The first product in brand one has 38 units of sugar. Take a look at the scale at the bottom of the window. It shows that any value between 37 and 43 would be rated 1. That's why the rating for the first product is a 1. Now look at the 5th product from Brand 1. It has 45 units of sugar. Since this is more than 43, it is rated 2. Examine other products and make sure you understand how the sugar contents combined with the scale produce the ratings.
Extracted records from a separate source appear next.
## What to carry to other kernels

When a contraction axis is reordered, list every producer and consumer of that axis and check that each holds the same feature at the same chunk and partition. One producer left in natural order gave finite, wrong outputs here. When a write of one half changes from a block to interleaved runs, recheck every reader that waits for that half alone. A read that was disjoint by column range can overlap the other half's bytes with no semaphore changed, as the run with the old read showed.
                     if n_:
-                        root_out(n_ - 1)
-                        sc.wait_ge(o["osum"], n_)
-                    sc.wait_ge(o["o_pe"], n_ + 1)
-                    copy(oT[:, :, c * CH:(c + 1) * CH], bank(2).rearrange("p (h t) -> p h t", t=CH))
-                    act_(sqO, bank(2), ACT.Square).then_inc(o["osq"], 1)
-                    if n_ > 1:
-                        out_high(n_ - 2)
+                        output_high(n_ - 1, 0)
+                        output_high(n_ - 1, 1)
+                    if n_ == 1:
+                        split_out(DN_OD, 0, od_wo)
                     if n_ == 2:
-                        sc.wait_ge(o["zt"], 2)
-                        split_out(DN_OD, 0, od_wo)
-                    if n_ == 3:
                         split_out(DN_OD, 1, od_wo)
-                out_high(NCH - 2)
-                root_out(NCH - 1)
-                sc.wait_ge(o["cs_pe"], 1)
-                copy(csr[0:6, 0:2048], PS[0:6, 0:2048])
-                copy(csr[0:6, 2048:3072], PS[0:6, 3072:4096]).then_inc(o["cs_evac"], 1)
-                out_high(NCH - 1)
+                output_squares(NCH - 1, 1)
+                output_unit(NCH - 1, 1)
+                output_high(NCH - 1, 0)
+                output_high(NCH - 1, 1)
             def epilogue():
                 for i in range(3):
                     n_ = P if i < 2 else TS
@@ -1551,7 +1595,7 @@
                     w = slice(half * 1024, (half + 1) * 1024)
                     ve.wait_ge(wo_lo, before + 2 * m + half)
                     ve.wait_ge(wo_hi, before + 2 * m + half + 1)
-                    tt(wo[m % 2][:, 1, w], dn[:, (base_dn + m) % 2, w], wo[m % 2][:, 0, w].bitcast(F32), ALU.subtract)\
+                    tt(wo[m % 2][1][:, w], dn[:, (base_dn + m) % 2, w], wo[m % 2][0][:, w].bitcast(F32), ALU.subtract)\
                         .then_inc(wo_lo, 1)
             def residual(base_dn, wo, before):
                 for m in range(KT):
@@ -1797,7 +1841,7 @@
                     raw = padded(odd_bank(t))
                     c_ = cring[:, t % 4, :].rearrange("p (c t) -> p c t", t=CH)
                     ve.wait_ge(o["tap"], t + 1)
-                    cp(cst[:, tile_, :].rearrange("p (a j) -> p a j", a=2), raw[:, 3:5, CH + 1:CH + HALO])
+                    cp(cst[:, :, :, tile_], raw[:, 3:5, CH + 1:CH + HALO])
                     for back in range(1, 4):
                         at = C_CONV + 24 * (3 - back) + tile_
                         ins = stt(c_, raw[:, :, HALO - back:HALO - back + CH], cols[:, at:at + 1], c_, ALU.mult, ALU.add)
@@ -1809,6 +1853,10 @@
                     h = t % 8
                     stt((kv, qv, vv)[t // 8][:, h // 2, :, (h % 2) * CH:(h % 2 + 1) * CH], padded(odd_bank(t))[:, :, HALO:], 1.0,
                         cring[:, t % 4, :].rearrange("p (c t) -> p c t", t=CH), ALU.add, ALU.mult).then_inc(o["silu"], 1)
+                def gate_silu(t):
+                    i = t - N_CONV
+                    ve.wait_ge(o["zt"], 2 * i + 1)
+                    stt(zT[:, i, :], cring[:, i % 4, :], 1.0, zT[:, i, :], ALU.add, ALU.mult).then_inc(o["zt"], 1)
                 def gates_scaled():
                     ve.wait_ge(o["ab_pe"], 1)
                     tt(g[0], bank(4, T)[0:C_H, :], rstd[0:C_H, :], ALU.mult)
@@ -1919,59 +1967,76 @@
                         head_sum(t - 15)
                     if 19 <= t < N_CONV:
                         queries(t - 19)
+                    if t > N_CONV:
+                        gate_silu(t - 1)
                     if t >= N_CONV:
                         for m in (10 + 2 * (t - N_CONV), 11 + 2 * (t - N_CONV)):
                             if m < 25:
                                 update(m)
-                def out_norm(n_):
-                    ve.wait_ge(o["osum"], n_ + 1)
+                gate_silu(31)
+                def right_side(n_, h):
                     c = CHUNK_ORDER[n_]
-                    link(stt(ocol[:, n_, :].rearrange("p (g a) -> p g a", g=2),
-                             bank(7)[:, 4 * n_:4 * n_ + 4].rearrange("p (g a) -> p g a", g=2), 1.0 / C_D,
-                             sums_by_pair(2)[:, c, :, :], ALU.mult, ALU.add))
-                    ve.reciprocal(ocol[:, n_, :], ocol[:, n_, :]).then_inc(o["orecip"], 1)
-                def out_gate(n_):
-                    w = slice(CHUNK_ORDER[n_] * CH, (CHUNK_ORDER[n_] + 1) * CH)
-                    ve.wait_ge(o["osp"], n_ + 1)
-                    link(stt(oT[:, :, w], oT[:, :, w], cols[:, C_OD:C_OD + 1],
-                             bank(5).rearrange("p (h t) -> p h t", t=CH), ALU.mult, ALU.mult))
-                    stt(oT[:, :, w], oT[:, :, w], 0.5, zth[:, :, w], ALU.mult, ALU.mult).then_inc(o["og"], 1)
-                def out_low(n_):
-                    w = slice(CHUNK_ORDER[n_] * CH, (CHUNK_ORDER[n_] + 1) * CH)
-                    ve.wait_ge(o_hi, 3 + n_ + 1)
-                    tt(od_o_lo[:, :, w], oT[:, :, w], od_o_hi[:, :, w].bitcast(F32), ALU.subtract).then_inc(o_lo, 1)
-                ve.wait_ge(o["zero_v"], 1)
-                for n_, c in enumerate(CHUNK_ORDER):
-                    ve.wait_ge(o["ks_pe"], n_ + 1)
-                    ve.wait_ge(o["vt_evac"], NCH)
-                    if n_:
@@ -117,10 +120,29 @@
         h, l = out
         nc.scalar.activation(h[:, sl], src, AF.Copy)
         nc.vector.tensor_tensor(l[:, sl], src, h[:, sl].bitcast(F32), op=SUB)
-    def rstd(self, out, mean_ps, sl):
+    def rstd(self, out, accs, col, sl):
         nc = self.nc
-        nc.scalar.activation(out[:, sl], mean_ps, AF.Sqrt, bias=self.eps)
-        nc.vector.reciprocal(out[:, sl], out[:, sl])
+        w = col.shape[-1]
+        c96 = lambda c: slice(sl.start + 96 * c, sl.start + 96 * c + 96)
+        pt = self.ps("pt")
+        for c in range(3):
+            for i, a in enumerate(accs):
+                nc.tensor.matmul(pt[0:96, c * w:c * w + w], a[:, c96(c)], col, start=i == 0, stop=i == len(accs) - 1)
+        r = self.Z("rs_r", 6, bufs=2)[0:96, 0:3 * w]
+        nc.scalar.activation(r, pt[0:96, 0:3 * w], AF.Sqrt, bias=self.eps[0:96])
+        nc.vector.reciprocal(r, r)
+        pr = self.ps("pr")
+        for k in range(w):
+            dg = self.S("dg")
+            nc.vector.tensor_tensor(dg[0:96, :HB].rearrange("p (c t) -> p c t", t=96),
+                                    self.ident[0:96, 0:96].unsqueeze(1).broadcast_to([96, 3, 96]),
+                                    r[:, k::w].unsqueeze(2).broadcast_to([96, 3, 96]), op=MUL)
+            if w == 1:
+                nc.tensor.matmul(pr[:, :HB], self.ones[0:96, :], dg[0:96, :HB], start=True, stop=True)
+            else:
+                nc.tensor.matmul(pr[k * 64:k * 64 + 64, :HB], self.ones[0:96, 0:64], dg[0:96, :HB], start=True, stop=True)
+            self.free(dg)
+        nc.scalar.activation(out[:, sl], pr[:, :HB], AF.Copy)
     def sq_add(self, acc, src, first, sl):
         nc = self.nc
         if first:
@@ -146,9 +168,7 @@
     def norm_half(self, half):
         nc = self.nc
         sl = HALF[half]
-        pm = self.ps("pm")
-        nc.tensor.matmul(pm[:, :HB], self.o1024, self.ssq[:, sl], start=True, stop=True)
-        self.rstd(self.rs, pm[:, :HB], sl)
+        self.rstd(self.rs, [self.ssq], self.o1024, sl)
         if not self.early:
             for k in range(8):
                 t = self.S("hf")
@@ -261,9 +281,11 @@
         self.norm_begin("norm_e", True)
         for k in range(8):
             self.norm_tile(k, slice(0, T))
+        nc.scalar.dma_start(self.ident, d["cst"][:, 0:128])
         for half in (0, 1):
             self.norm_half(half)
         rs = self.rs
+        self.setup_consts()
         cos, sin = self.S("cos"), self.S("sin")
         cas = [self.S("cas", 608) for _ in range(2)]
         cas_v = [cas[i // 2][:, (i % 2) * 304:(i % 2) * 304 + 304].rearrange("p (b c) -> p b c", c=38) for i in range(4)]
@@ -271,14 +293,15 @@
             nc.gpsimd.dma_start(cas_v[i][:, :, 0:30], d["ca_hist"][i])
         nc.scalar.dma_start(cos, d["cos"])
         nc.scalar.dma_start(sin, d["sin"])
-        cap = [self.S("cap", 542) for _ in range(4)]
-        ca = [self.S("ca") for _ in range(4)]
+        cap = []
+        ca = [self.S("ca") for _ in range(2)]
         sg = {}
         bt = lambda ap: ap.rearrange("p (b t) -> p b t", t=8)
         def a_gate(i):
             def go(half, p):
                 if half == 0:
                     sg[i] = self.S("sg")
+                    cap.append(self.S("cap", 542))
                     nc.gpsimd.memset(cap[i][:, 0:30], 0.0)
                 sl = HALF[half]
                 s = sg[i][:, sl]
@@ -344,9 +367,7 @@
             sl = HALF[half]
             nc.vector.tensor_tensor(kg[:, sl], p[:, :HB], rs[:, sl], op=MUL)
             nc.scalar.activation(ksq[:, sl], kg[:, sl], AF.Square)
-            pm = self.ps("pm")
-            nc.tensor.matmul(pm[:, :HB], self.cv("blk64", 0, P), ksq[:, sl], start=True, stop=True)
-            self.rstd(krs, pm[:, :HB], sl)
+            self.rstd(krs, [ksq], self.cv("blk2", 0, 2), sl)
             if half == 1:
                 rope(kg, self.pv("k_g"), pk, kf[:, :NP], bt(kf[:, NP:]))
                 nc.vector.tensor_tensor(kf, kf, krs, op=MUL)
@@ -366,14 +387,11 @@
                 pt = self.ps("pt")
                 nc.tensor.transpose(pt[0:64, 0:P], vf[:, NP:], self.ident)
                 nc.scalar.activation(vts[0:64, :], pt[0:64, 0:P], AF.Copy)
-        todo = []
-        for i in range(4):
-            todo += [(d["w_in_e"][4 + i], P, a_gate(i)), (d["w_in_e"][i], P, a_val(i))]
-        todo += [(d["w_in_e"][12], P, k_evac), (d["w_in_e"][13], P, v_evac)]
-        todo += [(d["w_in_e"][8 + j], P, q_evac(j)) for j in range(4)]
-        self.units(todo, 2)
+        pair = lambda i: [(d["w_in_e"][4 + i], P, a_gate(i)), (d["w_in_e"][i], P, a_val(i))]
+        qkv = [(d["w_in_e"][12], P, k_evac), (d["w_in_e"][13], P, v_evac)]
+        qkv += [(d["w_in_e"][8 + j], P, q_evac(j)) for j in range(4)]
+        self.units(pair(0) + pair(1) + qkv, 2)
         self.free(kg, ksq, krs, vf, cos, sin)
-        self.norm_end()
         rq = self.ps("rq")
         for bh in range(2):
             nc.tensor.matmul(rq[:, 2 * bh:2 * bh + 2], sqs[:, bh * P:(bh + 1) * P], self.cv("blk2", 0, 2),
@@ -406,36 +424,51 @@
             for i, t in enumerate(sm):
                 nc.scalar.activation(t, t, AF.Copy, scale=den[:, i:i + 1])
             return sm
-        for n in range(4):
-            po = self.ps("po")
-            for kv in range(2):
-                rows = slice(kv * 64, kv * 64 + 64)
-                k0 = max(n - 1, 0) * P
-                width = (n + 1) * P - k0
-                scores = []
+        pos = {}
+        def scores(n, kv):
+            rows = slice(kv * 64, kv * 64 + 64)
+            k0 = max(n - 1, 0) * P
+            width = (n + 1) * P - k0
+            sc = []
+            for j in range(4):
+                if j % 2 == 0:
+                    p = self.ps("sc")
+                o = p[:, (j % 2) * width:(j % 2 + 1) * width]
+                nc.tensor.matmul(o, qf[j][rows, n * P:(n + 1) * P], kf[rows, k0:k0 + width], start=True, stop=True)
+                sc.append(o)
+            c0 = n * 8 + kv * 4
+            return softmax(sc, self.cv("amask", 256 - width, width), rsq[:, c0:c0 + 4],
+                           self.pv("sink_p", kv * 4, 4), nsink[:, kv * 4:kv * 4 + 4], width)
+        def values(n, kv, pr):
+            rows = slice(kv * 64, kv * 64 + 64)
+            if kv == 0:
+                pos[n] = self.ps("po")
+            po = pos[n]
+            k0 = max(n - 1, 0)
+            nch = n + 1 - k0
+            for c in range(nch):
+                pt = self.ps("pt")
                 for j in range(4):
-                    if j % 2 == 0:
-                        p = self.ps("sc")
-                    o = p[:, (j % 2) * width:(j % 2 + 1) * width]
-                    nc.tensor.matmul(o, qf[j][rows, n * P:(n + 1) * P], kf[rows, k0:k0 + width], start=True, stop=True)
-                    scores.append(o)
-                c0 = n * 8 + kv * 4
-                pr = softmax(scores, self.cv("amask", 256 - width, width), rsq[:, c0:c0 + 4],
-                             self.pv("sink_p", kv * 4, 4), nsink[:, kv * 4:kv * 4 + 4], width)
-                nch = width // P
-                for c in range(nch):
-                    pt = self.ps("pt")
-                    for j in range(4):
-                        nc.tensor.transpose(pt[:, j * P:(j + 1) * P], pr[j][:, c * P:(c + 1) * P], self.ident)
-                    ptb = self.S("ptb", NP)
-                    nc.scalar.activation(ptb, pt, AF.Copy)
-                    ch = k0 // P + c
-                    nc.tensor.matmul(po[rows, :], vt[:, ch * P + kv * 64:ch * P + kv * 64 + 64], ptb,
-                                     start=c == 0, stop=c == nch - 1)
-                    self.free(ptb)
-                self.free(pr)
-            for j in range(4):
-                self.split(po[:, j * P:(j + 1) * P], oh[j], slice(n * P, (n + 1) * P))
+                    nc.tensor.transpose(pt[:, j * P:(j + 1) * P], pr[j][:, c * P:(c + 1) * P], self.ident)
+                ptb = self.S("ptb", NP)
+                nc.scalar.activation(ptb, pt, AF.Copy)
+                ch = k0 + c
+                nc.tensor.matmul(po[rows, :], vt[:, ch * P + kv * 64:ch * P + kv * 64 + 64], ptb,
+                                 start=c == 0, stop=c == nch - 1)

This demonstration allows you to change the way sugar units are transformed into ratings. Lets suppose that out rater would not give a brand a sweetness rating of 1 unless it was truly not sweet at all. For example, the rater might only give ratings of 1 if the sugar content was less than 40. To see what would happen, move the vertical line above 43 to the left. Notice that as you move it, its label reflects its current value. Keep moving it to the left until it equals 39. Now look at the ratings of the products. With our original "mapping," the first 4 Brand-one products were rated 1. Now the only the first product has so little sugar to get a rating of 1. Now suppose that our rater was pretty generous in awarding 3's. Lets say that all a brand needed to get a 3 was a 43. So move the divider between 2 and 3 from 49 to 43. And, just for the sake of the example, let's assume that the rater required a product to be very sweet to get a rating of 4. Specifically, lets say that it needed a sugar content of 60. Move the divider between 3 and 4 from 56 to 60. Notice how the ratings are automatically updated. Finally, lets assume that our rater does not require much more sweetness in order to give a rating of 5. So lets leave the cutoff between 4 and 5 at 62.

Our rater is generating very "non-interval" ratings. A difference between a 4 and a 5 could represent, at most, 2 units. In contrast, a difference between a 2 and a 3 could represent as much as 17 units.

Now consider how the mapping of the sugar content onto the sweetness rating affects our interpretation of the difference between Brand 1 and Brand 2. The mean difference in sugar content is 55. With the original mapping, the mean difference in ratings is 0.69. When we changed the mappings so that the boundary between ratings of 1 and 2 became 39, between 2 and 3 became 43, and the boundary between 3 and 4 became 60, the difference in ratings became 3.23-2.85 = 0.38. You can see that the mappings did make a difference. But qualitatively, whether you were looking at the sugar content or the ratings, you would conclude that Brand 2 is sweeter than Brand 1. Experiment by changing the various boundaries. You will find that qualitative conclusions based on the mean ratings are valid.

Now choose Data Set 2. Just as with Data Set 1, the mean difference in sweetness is 5.0. The data are quite, different, though. Brand 2 has the three lowest sweetness levels as well as the three highest. Brand 1 is in the middle. The initial difference in ratings is 3.08-2.62 = 0.46. If you change the boundaries you get slightly different results, but you will probably find that the mean difference on the ratings is not misleading. However, there are ways of getting a misleading result. Notice that there are four 43's for Brand 1 and that these are associated with sweetness ratings of 2. Move the boundary between ratings of 2 and 3 to 42. Then you will see that the ratings for these products changes from 2 to 3. With all the sugar contents of 43 receiving a rating of 3, Brand 1 now has a higher mean sweetness rating than Brand 2 even though the mean sugar content for Brand 2 is higher. This effect can be made even larger by moving the boundary between 4 and 5 to 75. This will lower the ratings for the Brand 2 products with 71 and 72 from 5 to 4 thus lowering the Brand 2 mean without affecting the Brand 1 mean. The mean for Brand 1 will be 3.23 compared to a mean for Brand 2 of 2.92. Again the important point is that even though Brand 1 has a lower mean sugar content than Brand 2, it has a higher mean rated sweetness score.